Where did this come from? 

The spark was a single visit. On July 2, Abu Safiya's lawyer, Nasser Odeh, met with him and came away describing a man near death — unable to speak lucidly, beaten by more than five guards with hands, batons, and hammers, nearly losing consciousness several times during the meeting itself, telling Odeh he did not expect to survive.

Every outlet that ran the story ran Odeh's account, and only Odeh's account. No doctor examined Abu Safiya independently. No photograph or video from the visit exists. The Israel Prison Service denies mistreatment, calling the allegations false. The entire campaign — the Amnesty statement calling the reports "truly horrifying," the UN experts' demand for immediate release, the wire coverage — rests on one lawyer's description of one meeting, a lawyer who has every incentive to shade the truth, and nearly all of it describes Abu Safiya as a civilian pediatrician with no connection to the war beyond treating its casualties.

That framing has a hole in it. A 2016 photograph uncovered by NGO Monitor shows Abu Safiya in military uniform at a Kamal Adwan ceremony alongside senior figures of Hamas's Military Medical Services and National Security Forces, and multiple Arabic-language sources refer to him as a colonel. Abu Safiya's link to Hamas's governing apparatus is a matter of public record, not an Israeli fabrication invented to justify his detention after the fact — a detail the campaign coverage this week omits entirely.

When Israeli forces took Kamal Adwan Hospital that Abu Safiya led on December 27, 2024, they detained more than 240 people they identified as Hamas and Islamic Jihad operatives, including 15 tied to the October 7 attack, and later released interrogation footage of a detainee describing the hospital as a shelter used to stage patrols and move weapons. It strains credulity that the hospital he ran could host so many militants without his knowledge or approval. 

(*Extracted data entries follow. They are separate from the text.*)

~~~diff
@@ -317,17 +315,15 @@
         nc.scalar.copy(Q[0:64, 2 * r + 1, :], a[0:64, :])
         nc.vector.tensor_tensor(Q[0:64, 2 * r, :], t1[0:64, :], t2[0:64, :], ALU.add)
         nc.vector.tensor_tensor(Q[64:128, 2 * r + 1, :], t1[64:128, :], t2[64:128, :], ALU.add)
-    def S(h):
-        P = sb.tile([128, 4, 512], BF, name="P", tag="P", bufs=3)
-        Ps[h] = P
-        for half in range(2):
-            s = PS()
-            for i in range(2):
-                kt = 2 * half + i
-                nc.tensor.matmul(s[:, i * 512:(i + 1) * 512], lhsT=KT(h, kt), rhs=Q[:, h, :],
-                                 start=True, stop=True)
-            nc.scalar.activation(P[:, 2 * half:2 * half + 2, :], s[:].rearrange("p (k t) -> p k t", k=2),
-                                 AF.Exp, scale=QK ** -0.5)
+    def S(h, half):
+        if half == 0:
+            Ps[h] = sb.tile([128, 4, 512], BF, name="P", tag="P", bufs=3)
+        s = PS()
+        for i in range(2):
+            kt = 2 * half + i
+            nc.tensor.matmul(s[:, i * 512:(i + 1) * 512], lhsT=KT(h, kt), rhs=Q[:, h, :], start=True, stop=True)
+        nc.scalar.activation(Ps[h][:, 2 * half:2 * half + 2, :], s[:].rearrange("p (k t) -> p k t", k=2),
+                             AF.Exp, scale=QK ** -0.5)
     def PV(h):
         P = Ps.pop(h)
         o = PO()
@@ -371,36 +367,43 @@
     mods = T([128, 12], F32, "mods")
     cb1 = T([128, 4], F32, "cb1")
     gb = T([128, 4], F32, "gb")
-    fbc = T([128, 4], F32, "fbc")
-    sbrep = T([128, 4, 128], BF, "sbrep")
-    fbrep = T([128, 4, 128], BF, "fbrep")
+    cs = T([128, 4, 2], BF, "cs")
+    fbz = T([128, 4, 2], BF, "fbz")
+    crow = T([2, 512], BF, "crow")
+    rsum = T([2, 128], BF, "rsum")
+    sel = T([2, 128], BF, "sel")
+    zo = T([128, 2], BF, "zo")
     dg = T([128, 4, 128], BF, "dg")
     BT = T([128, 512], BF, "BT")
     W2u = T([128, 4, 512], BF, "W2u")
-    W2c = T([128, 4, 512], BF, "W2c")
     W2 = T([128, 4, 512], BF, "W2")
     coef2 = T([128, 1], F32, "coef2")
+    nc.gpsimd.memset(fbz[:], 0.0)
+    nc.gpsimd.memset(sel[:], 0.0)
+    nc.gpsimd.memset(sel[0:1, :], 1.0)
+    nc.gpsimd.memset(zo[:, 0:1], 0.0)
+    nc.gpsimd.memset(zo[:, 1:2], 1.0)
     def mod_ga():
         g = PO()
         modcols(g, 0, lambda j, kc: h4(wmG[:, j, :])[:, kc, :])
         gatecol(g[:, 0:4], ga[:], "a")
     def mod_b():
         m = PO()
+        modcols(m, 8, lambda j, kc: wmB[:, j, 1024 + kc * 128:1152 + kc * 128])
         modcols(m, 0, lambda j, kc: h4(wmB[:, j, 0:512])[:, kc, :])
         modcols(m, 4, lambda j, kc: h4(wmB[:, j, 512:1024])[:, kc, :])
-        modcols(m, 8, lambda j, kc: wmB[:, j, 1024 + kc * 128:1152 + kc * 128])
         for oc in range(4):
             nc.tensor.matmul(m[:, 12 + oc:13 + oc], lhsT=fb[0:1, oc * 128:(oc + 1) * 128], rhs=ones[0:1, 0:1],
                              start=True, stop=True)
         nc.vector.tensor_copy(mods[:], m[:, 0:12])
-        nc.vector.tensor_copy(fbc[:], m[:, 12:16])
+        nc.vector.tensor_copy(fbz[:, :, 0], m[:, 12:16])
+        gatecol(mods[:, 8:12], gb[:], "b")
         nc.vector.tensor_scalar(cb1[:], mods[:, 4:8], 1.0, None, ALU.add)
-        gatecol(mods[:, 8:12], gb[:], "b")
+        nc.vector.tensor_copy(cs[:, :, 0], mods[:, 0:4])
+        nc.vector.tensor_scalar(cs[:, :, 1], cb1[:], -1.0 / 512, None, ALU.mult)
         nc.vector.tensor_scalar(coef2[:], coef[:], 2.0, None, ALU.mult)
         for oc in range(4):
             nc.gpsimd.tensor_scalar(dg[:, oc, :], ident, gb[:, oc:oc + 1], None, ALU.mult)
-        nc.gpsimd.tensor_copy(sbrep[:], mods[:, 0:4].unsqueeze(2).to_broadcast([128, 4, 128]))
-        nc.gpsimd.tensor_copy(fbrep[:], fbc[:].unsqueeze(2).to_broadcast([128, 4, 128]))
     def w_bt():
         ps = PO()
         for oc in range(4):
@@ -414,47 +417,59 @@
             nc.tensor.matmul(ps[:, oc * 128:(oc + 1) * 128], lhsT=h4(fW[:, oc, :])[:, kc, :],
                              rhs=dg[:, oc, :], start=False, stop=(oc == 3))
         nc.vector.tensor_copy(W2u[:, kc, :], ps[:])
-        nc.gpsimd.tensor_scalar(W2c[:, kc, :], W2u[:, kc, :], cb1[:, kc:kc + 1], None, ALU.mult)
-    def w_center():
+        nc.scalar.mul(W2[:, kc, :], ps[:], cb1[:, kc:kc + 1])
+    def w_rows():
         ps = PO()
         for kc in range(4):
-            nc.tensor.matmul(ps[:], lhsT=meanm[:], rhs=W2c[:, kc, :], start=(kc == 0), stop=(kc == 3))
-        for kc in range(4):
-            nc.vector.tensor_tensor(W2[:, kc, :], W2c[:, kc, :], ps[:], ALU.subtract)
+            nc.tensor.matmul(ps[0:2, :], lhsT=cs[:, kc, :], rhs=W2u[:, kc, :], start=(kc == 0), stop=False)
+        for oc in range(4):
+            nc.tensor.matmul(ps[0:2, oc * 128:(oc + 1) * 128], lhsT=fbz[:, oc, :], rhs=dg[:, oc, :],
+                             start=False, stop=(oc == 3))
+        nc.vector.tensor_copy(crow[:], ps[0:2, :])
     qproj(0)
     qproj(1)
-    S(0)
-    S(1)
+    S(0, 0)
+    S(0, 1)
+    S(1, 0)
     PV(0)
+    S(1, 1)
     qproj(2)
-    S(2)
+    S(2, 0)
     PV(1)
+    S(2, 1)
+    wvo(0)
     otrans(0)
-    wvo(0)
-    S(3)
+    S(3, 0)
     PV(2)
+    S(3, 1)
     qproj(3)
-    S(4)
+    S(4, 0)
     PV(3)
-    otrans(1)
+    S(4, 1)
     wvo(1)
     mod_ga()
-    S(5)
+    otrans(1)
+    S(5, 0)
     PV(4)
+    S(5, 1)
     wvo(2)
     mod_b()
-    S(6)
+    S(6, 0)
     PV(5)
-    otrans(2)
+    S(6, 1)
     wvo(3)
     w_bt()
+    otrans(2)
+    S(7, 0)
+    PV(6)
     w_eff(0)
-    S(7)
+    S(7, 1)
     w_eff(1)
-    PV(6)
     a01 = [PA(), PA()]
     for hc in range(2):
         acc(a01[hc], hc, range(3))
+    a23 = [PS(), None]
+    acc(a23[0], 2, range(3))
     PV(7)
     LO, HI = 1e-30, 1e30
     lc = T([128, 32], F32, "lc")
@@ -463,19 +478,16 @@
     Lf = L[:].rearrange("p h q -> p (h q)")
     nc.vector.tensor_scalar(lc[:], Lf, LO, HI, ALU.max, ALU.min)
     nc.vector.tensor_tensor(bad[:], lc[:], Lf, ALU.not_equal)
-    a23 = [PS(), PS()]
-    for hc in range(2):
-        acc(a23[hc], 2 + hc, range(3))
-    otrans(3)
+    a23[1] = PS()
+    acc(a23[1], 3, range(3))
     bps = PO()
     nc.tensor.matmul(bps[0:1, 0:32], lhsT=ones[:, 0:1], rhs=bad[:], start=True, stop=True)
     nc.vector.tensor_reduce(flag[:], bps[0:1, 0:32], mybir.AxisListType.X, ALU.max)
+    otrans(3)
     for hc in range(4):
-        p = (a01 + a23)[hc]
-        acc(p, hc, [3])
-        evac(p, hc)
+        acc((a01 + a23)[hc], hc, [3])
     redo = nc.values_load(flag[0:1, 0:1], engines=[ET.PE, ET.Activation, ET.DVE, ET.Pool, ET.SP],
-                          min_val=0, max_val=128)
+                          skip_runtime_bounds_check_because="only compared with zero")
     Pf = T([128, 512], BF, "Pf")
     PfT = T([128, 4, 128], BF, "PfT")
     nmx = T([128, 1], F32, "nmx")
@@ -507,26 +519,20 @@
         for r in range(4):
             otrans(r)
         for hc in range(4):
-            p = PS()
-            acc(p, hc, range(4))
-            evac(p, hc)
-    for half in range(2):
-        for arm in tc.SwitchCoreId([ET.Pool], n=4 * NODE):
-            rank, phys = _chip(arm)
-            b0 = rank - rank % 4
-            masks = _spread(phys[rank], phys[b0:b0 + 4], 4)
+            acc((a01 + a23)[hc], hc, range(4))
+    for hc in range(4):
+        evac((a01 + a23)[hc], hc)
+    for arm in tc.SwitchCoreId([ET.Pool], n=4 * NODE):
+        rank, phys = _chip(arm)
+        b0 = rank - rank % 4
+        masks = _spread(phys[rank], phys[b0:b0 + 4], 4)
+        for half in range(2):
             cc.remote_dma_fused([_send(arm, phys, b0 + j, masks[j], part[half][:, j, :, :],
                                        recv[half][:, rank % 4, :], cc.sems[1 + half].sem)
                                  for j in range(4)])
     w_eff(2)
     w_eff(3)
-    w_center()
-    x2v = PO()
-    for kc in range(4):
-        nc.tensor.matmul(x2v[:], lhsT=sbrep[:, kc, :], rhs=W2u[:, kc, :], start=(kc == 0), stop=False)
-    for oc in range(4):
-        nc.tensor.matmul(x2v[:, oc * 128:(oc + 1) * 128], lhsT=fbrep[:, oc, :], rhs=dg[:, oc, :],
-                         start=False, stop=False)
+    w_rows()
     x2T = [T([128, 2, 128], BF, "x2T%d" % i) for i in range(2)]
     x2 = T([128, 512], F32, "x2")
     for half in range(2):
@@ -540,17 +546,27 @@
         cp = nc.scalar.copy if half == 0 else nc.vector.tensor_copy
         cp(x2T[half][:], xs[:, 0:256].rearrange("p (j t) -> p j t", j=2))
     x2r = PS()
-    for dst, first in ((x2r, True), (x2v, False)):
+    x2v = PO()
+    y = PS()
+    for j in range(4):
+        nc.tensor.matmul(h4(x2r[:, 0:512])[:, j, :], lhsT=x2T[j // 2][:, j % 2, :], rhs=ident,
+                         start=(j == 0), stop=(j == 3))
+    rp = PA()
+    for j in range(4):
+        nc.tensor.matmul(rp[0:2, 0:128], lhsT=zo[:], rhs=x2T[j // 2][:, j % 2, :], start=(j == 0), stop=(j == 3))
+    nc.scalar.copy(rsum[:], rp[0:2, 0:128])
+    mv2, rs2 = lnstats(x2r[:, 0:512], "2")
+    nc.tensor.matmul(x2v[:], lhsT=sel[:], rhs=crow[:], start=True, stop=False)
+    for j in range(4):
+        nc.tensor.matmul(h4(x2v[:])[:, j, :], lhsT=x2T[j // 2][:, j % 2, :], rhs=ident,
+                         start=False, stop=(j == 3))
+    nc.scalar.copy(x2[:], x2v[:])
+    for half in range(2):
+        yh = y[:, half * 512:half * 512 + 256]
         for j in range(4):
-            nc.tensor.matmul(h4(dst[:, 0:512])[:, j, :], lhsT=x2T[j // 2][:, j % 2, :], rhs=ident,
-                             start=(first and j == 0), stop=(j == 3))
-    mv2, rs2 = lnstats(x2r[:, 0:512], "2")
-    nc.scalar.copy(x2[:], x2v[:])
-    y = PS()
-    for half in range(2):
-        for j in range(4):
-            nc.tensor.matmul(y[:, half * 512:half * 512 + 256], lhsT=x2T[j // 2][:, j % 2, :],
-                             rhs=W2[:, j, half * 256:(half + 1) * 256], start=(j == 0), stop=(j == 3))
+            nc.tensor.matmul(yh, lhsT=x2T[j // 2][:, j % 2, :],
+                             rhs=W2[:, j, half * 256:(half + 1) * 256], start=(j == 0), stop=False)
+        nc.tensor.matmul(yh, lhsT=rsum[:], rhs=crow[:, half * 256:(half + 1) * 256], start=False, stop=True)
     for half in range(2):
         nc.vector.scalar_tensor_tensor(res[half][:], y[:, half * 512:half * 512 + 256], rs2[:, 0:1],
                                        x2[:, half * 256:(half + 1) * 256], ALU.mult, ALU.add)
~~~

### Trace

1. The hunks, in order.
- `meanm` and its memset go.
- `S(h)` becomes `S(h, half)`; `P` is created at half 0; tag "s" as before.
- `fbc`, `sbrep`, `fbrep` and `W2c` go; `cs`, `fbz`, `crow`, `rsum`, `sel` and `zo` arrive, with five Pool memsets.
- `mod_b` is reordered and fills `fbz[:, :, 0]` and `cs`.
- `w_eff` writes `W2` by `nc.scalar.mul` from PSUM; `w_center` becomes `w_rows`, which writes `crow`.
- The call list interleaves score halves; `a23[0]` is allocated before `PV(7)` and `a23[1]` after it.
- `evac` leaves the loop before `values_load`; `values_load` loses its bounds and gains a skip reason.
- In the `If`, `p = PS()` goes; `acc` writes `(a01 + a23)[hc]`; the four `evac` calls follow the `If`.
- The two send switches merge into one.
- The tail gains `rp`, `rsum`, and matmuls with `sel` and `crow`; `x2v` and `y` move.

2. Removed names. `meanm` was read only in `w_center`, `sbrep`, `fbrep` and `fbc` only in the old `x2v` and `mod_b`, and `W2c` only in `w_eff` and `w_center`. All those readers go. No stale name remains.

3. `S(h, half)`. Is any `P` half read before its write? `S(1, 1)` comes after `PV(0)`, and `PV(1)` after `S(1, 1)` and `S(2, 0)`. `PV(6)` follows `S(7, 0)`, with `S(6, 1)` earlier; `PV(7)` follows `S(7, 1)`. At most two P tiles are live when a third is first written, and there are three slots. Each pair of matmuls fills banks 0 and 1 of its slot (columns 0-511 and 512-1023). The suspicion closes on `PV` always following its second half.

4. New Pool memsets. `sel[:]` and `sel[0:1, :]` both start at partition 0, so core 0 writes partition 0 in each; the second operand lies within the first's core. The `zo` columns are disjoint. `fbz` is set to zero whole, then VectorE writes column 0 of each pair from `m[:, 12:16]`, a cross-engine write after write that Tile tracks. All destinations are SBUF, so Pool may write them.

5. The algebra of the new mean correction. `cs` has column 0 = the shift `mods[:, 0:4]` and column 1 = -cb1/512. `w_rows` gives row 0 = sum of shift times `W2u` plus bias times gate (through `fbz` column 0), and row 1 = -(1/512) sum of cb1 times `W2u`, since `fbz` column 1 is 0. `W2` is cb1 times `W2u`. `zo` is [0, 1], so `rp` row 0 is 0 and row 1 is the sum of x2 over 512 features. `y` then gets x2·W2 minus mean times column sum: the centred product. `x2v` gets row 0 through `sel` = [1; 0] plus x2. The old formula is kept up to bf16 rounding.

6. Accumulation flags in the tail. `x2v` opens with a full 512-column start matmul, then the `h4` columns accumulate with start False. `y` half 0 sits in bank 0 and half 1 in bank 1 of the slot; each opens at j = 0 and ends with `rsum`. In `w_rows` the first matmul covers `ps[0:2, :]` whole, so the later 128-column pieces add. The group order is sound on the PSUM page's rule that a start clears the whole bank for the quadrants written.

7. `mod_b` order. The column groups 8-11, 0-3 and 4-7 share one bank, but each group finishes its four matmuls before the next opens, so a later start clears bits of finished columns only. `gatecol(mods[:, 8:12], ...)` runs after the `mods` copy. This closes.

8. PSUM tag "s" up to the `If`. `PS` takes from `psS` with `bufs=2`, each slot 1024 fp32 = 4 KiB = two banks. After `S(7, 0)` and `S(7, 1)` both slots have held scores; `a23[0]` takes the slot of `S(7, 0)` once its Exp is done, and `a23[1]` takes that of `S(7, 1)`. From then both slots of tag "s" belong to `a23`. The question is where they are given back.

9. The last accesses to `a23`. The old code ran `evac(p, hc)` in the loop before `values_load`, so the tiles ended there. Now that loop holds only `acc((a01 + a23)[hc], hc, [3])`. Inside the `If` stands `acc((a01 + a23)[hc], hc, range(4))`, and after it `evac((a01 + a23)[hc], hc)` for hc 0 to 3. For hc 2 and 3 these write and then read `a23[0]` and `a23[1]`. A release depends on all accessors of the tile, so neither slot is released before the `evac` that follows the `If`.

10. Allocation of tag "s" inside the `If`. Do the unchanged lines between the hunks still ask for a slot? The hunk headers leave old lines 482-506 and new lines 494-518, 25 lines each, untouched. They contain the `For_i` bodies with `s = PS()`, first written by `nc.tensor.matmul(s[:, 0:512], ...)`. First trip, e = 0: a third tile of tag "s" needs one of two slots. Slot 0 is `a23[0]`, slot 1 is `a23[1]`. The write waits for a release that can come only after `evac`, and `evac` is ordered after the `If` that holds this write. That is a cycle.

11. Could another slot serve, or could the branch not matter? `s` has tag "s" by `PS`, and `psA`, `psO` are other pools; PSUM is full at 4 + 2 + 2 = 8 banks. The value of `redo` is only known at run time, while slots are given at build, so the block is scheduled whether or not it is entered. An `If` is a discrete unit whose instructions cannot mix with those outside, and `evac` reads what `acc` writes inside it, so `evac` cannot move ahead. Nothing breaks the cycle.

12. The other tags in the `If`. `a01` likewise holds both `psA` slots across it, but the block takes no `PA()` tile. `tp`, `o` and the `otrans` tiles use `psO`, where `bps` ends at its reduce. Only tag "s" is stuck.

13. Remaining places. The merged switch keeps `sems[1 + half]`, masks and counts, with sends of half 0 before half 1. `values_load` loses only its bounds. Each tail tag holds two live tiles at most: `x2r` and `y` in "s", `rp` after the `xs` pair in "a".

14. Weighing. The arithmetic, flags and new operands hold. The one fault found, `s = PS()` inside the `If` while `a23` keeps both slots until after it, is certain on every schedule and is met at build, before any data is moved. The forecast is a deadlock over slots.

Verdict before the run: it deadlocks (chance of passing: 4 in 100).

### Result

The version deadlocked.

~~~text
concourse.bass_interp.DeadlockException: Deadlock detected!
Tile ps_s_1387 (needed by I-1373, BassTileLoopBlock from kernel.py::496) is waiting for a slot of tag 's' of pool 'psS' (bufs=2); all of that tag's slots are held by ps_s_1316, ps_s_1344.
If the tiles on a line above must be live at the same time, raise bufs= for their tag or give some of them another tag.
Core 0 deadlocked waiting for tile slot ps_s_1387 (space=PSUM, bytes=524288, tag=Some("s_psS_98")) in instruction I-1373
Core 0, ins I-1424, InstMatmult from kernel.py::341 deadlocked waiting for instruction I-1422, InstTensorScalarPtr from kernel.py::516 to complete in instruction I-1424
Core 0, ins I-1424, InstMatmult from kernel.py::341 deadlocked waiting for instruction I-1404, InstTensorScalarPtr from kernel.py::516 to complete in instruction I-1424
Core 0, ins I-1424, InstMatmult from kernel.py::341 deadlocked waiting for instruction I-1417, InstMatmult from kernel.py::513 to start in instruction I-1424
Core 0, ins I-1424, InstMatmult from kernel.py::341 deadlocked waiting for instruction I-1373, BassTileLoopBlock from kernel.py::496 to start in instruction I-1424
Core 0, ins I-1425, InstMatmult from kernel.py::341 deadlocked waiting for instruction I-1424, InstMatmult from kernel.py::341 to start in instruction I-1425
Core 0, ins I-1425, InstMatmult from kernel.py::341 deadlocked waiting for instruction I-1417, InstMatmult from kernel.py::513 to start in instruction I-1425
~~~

the publicity campaign also ignores the legality of Israel's detention of Abu Safiya. Israel is holding him under the Unlawful Combatants Law, and PHRI and the UN bodies describe that as arbitrary detention requiring either charges or release. But as retired military lawyer Brian Cox has argued, Hamas is not a High Contracting Party to the Geneva Conventions, so its fighters fall outside the POW protections of the Third Convention; the governing provision is Common Article 3, which covers non-international armed conflict and permits holding a detainee for the duration of hostilities without the judicial process that a criminal charge would require. The hostilities have not ended.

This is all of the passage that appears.